Description of the task → For the listing below, print exactly the lines from the line with "L0_attn_Mk: float32 [128, 512]" to the line with "L0_ffn_router_b: float32 [8]", both included, and nothing beyond them.

Data extract →
====

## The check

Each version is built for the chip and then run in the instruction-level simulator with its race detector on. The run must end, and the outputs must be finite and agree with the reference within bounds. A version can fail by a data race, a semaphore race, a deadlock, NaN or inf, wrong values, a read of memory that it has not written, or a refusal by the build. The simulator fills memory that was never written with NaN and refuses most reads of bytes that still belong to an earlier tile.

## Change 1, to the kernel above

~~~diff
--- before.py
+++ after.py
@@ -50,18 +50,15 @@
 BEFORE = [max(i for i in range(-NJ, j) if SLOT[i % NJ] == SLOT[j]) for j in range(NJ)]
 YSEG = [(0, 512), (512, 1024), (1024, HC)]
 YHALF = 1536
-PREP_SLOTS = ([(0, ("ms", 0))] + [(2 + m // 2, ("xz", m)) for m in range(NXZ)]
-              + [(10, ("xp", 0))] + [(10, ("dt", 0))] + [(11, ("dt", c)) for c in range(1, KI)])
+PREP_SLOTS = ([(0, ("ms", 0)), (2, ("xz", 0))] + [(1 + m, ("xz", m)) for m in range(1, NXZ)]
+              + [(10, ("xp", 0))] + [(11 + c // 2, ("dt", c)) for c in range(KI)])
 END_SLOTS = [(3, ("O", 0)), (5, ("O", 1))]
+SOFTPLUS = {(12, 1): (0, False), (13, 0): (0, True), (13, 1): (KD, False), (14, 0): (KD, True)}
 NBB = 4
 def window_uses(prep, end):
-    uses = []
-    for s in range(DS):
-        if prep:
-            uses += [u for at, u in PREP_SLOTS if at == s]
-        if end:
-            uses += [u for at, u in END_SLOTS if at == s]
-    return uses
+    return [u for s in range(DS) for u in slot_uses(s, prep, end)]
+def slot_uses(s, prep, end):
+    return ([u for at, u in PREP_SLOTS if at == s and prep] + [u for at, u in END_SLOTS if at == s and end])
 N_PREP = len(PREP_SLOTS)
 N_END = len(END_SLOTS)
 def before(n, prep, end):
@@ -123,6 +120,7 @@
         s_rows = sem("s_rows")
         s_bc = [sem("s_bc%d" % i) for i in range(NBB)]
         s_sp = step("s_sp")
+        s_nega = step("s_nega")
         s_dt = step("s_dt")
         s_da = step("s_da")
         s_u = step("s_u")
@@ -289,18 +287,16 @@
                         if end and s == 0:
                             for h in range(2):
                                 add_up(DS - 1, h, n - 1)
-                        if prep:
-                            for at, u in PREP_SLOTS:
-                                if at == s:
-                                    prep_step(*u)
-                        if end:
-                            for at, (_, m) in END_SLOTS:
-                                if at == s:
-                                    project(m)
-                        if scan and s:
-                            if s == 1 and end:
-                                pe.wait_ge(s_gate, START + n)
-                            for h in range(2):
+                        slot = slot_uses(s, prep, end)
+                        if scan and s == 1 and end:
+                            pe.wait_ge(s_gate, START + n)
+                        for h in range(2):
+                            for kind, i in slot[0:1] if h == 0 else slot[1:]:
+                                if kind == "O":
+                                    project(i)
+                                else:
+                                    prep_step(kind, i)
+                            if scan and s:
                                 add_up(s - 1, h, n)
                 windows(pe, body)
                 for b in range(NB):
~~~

====

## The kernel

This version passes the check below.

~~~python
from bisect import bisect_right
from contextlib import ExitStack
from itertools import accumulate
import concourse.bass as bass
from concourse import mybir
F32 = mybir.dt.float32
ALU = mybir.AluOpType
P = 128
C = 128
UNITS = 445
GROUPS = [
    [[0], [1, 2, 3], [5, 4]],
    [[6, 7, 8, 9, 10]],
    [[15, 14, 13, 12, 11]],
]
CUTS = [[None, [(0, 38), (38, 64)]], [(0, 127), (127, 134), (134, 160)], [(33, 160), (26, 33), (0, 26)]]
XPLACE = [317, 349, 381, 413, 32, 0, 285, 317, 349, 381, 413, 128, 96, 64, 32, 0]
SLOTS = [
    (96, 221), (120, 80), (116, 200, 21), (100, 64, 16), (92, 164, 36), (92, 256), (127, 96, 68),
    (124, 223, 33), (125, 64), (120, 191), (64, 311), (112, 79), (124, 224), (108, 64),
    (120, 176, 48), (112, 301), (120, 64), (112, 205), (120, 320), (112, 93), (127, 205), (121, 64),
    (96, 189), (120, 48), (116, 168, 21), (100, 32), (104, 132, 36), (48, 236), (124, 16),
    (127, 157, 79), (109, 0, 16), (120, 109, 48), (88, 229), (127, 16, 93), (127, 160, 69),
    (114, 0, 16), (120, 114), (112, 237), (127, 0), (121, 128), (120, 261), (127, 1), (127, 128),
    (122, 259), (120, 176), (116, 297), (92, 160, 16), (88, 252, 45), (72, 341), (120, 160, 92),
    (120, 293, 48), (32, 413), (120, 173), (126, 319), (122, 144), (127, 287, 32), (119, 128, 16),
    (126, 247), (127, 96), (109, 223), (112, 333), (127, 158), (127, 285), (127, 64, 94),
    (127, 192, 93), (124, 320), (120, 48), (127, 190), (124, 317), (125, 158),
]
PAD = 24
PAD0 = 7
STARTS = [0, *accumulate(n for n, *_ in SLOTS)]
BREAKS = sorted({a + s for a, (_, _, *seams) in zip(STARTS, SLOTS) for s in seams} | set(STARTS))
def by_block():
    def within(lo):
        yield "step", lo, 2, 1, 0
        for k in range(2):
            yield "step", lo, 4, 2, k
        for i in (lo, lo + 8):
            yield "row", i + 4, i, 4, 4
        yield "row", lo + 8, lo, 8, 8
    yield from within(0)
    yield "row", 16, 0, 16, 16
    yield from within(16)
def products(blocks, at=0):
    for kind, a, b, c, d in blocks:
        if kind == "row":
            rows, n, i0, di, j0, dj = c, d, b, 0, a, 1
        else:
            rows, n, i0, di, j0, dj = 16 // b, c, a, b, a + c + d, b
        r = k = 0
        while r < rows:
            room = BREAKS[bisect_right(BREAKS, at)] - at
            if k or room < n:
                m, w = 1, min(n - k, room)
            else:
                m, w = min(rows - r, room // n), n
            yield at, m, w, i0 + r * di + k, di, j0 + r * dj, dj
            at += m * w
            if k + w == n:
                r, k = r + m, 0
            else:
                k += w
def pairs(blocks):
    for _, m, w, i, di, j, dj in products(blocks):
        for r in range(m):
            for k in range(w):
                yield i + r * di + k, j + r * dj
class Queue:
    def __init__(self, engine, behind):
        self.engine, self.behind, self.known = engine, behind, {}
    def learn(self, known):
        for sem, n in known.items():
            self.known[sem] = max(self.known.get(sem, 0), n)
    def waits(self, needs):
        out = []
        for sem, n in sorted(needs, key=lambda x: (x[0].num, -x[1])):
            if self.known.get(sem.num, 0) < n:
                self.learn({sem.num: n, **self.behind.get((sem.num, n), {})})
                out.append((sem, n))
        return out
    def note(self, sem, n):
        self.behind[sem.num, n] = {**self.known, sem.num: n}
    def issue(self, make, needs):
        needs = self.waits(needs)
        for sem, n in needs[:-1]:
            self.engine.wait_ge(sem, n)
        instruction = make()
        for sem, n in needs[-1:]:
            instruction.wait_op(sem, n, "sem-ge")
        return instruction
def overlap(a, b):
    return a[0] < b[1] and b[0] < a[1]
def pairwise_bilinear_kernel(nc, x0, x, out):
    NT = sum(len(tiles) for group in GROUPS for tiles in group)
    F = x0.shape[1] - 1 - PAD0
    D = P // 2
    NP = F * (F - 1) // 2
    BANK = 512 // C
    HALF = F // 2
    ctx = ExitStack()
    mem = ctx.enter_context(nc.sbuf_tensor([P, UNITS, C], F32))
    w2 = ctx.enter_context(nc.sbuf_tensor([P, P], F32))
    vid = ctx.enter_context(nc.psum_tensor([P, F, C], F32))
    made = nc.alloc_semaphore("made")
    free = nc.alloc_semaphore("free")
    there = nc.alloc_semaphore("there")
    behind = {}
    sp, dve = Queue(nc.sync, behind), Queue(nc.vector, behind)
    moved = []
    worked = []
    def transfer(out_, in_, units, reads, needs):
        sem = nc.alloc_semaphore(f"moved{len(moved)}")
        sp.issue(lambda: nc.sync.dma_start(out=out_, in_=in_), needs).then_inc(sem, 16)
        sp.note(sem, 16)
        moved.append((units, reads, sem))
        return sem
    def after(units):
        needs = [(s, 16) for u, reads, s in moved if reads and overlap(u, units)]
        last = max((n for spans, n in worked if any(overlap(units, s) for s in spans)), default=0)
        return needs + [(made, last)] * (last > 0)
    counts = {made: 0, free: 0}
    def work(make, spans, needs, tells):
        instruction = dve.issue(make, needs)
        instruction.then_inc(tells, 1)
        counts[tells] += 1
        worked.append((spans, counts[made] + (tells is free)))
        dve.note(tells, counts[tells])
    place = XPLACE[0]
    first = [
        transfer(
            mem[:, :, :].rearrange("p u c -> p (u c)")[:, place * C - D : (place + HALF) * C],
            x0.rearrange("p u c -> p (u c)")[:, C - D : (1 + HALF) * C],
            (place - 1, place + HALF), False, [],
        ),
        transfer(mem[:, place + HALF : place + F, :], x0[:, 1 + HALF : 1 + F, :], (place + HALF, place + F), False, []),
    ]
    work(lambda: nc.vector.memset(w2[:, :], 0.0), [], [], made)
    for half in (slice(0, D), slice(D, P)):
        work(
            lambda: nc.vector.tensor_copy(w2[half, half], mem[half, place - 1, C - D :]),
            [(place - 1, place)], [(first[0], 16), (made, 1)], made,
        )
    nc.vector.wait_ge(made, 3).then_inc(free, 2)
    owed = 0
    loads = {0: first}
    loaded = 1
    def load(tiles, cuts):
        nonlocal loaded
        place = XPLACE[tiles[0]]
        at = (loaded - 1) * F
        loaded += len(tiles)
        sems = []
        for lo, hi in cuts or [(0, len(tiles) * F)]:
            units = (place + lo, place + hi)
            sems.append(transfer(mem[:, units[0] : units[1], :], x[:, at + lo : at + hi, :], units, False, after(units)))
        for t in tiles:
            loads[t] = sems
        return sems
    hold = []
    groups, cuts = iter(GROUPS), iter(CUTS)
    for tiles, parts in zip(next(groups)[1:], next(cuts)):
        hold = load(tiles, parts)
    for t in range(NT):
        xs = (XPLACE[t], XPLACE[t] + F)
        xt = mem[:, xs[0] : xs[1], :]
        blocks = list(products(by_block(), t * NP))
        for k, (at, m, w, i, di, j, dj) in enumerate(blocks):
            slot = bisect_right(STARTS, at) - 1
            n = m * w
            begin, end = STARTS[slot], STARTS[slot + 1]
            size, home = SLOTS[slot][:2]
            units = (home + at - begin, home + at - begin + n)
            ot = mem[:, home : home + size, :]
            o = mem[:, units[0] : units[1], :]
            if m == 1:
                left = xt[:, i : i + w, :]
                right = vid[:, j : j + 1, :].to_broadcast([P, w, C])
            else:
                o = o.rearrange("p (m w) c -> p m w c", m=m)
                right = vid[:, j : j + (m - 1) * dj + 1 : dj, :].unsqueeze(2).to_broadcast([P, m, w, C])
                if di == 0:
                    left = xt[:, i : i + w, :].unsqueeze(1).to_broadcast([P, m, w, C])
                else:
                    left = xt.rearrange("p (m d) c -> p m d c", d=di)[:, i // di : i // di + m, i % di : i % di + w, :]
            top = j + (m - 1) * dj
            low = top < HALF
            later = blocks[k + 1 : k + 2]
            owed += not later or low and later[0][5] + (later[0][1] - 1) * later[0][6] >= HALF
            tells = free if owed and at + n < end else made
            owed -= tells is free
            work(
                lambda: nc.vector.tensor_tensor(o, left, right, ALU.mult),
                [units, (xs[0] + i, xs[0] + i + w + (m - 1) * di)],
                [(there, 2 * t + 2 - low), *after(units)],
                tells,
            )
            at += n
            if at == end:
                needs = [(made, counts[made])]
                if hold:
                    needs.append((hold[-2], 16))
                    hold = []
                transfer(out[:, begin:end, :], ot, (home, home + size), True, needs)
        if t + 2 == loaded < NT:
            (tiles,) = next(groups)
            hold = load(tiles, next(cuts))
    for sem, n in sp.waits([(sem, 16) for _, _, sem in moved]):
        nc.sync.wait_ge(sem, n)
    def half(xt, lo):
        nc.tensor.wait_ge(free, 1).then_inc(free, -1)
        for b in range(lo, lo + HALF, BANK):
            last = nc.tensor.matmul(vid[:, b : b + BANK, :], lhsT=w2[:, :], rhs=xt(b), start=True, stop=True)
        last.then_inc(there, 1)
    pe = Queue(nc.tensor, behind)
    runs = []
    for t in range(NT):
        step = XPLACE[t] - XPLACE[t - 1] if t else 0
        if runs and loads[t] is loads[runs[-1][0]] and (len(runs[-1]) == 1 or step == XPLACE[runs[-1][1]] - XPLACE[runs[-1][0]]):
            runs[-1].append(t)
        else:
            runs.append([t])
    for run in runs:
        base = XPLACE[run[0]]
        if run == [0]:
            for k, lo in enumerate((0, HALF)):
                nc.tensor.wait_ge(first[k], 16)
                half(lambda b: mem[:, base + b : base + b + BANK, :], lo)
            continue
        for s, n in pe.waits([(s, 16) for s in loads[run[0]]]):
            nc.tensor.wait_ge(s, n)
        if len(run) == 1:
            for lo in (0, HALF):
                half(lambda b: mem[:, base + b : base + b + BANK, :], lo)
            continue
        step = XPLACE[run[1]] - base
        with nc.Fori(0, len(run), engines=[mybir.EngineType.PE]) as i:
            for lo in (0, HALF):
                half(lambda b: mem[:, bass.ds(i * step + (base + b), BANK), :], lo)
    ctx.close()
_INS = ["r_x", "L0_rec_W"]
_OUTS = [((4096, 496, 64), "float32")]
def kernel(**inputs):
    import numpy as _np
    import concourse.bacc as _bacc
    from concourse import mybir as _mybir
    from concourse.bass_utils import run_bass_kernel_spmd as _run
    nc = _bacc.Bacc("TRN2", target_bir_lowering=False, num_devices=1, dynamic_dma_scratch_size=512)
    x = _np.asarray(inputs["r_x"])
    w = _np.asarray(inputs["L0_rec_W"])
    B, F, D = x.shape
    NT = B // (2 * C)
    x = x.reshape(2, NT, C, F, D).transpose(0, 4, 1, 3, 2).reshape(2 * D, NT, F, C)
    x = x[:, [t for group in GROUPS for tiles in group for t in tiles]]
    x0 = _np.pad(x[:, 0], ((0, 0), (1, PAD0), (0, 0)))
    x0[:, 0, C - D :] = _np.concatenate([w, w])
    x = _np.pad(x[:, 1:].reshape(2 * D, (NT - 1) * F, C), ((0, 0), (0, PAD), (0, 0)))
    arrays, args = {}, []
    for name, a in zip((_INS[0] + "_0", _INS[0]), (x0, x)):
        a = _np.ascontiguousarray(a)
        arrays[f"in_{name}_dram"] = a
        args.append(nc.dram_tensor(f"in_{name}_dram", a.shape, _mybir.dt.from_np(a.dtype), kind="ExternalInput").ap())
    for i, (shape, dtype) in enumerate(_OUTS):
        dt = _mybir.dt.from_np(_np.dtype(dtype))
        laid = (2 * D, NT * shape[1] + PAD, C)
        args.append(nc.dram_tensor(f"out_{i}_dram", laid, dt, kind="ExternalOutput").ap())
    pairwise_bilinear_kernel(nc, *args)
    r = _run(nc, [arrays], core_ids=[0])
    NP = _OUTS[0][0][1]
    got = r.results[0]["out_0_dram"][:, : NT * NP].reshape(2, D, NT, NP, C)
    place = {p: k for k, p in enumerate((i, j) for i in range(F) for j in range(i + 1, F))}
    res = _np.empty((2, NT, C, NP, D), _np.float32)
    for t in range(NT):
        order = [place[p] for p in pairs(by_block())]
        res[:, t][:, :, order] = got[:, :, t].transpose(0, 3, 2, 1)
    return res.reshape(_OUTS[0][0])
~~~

====

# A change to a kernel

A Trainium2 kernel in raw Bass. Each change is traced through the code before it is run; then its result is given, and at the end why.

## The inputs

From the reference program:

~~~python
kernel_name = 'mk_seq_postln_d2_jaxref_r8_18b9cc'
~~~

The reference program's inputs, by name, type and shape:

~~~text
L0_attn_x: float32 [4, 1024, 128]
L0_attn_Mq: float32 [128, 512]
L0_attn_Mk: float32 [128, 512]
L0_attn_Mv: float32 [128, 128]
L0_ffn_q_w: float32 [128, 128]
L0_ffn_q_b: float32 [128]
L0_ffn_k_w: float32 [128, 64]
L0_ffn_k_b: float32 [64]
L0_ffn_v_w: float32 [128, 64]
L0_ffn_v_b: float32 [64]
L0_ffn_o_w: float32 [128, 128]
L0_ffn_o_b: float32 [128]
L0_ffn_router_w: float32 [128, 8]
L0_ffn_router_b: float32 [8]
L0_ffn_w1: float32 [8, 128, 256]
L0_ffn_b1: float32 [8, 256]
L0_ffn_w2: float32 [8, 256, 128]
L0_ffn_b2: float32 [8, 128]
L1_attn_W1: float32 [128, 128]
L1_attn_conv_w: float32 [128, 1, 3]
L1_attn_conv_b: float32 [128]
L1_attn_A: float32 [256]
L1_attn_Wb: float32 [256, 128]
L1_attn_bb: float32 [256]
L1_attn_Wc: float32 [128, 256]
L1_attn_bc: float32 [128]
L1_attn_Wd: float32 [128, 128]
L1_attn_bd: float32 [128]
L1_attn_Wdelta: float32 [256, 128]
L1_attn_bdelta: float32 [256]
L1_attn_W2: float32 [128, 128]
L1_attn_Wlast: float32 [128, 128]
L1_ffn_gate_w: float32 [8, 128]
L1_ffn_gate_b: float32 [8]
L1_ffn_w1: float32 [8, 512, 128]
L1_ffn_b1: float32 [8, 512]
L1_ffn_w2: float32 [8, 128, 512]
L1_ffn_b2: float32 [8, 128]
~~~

====

Result of the task →
L0_attn_Mk: float32 [128, 512]
L0_attn_Mv: float32 [128, 128]
L0_ffn_q_w: float32 [128, 128]
L0_ffn_q_b: float32 [128]
L0_ffn_k_w: float32 [128, 64]
L0_ffn_k_b: float32 [64]
L0_ffn_v_w: float32 [128, 64]
L0_ffn_v_b: float32 [64]
L0_ffn_o_w: float32 [128, 128]
L0_ffn_o_b: float32 [128]
L0_ffn_router_w: float32 [128, 8]
L0_ffn_router_b: float32 [8]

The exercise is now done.